=== Your objective ===
Find every line in the entries that holds the string "flip" and report it.

Stored entries:
────
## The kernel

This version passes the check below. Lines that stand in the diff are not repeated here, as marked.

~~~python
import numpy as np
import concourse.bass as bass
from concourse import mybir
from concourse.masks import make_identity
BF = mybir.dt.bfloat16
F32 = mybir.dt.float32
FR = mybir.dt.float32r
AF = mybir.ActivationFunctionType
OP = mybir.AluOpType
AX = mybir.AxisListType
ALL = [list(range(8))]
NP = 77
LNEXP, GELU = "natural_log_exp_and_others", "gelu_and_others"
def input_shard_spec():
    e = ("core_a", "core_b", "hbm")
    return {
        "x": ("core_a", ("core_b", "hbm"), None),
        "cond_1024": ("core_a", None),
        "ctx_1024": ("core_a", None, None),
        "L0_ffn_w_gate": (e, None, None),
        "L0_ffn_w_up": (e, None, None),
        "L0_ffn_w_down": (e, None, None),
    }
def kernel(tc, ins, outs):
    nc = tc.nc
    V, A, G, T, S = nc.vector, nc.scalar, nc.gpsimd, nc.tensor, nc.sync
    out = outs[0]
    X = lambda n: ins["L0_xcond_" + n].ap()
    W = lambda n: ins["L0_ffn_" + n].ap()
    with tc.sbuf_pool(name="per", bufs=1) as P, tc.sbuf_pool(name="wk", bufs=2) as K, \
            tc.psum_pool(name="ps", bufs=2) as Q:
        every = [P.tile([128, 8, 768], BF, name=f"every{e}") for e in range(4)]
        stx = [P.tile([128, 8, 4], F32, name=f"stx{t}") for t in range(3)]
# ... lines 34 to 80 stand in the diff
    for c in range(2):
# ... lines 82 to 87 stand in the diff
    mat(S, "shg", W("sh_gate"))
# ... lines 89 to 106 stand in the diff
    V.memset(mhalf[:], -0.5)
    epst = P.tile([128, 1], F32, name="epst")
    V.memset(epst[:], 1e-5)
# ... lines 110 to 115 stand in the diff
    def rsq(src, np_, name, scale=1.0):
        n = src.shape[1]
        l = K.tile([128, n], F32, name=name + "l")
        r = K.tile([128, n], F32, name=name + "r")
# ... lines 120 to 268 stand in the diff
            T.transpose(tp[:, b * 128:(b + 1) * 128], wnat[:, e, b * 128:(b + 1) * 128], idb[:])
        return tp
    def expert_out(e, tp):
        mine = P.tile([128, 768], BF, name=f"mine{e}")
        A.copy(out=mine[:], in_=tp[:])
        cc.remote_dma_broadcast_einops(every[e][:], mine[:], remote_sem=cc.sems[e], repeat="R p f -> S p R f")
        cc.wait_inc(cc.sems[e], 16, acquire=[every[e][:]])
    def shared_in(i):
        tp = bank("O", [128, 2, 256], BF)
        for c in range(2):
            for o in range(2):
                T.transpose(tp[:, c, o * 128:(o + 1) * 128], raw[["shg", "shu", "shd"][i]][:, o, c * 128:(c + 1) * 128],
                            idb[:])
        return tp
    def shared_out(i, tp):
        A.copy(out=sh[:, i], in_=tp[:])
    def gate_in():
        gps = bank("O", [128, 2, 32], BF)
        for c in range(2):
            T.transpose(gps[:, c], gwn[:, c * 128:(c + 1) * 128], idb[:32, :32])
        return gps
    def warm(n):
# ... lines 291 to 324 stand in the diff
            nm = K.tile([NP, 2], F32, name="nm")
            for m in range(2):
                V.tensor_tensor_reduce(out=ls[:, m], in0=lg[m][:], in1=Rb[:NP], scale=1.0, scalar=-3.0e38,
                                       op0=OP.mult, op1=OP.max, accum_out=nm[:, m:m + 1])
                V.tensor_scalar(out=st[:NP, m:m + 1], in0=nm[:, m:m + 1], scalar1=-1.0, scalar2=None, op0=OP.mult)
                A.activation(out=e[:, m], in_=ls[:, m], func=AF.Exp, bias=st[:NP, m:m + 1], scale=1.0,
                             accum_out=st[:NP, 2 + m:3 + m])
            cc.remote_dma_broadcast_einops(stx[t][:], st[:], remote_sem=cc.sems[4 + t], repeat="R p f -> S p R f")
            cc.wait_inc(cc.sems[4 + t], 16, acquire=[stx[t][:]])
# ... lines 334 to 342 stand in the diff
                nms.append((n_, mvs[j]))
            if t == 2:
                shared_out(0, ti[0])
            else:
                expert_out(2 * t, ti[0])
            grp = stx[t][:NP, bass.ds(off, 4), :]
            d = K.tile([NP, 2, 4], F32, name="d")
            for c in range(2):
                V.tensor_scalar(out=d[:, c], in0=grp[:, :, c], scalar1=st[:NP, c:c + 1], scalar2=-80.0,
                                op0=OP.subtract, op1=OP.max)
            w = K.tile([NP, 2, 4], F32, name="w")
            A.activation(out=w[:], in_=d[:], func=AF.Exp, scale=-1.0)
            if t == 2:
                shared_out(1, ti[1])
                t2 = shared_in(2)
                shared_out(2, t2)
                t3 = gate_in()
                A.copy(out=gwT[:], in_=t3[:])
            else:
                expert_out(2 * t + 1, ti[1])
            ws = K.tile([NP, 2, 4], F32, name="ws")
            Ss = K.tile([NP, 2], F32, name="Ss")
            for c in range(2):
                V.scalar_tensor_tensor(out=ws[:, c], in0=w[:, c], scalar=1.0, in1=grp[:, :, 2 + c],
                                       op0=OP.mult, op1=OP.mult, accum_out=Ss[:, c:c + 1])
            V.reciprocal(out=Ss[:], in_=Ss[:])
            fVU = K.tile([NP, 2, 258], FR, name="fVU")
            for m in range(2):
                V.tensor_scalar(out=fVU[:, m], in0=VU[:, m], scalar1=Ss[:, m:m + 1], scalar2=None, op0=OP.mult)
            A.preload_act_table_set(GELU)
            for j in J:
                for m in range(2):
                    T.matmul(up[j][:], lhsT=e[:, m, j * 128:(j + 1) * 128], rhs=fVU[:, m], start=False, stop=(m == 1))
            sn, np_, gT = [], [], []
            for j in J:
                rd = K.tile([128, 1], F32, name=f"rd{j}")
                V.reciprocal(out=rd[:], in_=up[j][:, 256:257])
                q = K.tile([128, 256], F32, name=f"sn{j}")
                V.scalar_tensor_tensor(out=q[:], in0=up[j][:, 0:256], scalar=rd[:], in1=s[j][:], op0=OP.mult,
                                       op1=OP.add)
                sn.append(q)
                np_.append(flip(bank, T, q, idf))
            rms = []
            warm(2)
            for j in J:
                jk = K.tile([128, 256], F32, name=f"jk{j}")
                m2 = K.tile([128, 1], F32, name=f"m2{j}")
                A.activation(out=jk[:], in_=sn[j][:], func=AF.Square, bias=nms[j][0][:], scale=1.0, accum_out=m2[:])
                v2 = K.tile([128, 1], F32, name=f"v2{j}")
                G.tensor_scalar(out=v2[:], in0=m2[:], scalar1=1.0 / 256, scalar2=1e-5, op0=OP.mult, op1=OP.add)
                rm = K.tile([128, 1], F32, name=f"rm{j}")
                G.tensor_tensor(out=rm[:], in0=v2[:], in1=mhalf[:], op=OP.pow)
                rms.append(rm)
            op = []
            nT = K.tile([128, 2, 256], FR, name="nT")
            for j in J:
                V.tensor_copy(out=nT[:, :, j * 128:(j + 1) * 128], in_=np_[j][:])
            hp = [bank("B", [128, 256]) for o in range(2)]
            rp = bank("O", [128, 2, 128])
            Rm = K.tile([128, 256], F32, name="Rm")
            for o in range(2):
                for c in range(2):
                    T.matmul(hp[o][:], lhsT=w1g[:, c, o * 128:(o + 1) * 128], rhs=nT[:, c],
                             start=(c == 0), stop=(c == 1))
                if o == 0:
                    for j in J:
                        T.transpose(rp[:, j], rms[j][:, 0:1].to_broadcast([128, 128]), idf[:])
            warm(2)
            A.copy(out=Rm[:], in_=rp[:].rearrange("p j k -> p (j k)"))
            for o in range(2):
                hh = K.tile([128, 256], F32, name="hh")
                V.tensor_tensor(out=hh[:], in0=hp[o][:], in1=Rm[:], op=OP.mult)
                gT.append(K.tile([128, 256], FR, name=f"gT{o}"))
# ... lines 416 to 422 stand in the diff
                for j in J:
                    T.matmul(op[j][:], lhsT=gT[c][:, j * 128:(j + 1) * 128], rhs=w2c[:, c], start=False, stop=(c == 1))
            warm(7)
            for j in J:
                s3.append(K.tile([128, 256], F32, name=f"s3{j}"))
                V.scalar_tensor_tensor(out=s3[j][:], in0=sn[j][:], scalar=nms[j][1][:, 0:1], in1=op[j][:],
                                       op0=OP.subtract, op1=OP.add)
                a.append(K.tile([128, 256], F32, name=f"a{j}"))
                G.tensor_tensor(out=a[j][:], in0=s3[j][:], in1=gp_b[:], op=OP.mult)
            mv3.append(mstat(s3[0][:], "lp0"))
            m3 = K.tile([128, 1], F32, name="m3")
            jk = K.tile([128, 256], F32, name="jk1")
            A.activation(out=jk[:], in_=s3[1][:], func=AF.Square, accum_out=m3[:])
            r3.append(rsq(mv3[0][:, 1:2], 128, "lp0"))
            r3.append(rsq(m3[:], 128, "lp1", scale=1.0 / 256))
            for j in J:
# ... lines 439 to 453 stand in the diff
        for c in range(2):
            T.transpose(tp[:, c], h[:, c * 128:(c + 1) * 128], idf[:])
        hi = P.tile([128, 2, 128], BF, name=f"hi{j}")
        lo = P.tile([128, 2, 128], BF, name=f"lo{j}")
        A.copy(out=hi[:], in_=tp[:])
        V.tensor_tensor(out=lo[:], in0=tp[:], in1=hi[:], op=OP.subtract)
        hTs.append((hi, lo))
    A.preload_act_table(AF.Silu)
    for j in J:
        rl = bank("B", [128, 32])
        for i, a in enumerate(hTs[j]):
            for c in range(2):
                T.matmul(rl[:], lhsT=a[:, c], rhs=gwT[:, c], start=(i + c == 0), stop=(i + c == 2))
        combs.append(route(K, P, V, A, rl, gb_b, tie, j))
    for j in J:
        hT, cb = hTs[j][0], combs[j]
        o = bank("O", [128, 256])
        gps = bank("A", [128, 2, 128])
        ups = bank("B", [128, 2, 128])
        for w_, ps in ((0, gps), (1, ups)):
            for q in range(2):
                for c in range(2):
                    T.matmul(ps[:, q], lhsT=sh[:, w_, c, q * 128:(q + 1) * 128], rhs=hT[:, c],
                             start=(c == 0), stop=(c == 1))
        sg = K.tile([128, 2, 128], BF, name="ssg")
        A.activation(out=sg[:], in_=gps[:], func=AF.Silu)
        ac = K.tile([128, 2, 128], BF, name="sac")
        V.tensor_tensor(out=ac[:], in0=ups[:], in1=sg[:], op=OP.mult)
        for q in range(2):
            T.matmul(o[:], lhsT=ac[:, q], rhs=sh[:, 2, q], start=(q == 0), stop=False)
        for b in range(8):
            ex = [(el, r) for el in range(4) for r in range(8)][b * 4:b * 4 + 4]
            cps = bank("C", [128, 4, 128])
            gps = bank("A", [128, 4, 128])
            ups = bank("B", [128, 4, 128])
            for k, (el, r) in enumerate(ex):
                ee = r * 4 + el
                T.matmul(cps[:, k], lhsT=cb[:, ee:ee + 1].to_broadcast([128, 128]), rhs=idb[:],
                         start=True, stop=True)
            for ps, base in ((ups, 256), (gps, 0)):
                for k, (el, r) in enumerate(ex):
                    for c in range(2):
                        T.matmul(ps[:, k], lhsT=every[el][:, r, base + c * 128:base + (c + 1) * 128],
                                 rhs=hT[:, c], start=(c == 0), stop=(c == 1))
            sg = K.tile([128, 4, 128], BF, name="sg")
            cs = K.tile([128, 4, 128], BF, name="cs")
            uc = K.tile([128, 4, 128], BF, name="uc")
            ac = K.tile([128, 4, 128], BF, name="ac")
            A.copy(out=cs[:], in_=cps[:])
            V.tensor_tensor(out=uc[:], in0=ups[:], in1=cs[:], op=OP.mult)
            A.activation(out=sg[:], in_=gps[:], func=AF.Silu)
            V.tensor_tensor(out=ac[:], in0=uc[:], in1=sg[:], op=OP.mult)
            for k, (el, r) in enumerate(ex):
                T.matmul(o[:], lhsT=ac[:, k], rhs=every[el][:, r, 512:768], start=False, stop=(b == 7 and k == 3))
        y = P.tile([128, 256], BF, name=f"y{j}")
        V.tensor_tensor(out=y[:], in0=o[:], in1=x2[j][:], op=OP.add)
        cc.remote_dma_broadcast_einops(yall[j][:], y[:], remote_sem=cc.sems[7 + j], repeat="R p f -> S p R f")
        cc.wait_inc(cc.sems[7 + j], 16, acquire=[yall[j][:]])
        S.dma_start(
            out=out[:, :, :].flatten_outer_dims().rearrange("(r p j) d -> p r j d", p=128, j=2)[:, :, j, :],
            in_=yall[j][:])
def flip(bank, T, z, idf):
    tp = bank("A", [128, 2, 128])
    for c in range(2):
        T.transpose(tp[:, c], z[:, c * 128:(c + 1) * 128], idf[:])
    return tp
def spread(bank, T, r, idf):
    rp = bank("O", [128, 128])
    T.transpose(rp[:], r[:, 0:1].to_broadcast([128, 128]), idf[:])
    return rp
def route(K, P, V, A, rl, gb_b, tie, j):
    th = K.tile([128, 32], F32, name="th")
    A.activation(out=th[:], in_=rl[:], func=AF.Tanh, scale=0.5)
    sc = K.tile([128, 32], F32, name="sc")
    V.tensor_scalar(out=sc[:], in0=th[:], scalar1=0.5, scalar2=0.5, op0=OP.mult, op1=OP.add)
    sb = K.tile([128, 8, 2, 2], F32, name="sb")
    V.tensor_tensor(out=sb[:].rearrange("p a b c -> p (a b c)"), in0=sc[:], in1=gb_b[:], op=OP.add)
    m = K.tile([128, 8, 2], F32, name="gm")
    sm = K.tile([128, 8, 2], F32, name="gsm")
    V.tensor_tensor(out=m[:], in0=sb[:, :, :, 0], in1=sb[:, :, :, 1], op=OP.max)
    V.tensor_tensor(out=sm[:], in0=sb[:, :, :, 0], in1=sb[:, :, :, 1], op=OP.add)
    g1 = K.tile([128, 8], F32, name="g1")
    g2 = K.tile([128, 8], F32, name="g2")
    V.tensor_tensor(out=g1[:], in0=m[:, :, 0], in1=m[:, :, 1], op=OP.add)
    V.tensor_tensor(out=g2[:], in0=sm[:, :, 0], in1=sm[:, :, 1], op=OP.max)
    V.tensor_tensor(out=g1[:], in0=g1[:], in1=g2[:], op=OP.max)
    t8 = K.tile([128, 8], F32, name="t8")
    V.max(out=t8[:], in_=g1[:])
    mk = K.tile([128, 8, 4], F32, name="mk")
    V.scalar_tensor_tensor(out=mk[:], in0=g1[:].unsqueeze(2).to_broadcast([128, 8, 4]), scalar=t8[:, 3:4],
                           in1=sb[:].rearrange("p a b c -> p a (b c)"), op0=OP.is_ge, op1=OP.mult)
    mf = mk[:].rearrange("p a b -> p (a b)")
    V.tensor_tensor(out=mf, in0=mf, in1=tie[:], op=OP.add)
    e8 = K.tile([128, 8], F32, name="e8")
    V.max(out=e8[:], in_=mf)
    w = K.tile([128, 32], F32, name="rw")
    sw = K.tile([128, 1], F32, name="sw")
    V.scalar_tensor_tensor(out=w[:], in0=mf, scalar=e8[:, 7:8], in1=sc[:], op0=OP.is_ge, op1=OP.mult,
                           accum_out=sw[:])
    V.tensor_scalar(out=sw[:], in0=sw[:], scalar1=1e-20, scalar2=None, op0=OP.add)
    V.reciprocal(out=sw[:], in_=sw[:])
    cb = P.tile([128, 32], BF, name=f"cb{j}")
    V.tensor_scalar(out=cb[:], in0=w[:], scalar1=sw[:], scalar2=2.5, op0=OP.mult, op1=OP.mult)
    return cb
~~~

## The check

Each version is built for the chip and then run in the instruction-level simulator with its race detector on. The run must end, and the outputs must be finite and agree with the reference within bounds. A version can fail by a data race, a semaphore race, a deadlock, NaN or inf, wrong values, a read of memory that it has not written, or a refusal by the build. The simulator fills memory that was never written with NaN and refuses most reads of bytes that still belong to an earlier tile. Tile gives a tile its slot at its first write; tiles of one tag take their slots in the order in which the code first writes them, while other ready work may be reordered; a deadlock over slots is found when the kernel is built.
────
=== Solution ===
                np_.append(flip(bank, T, q, idf))
def flip(bank, T, z, idf):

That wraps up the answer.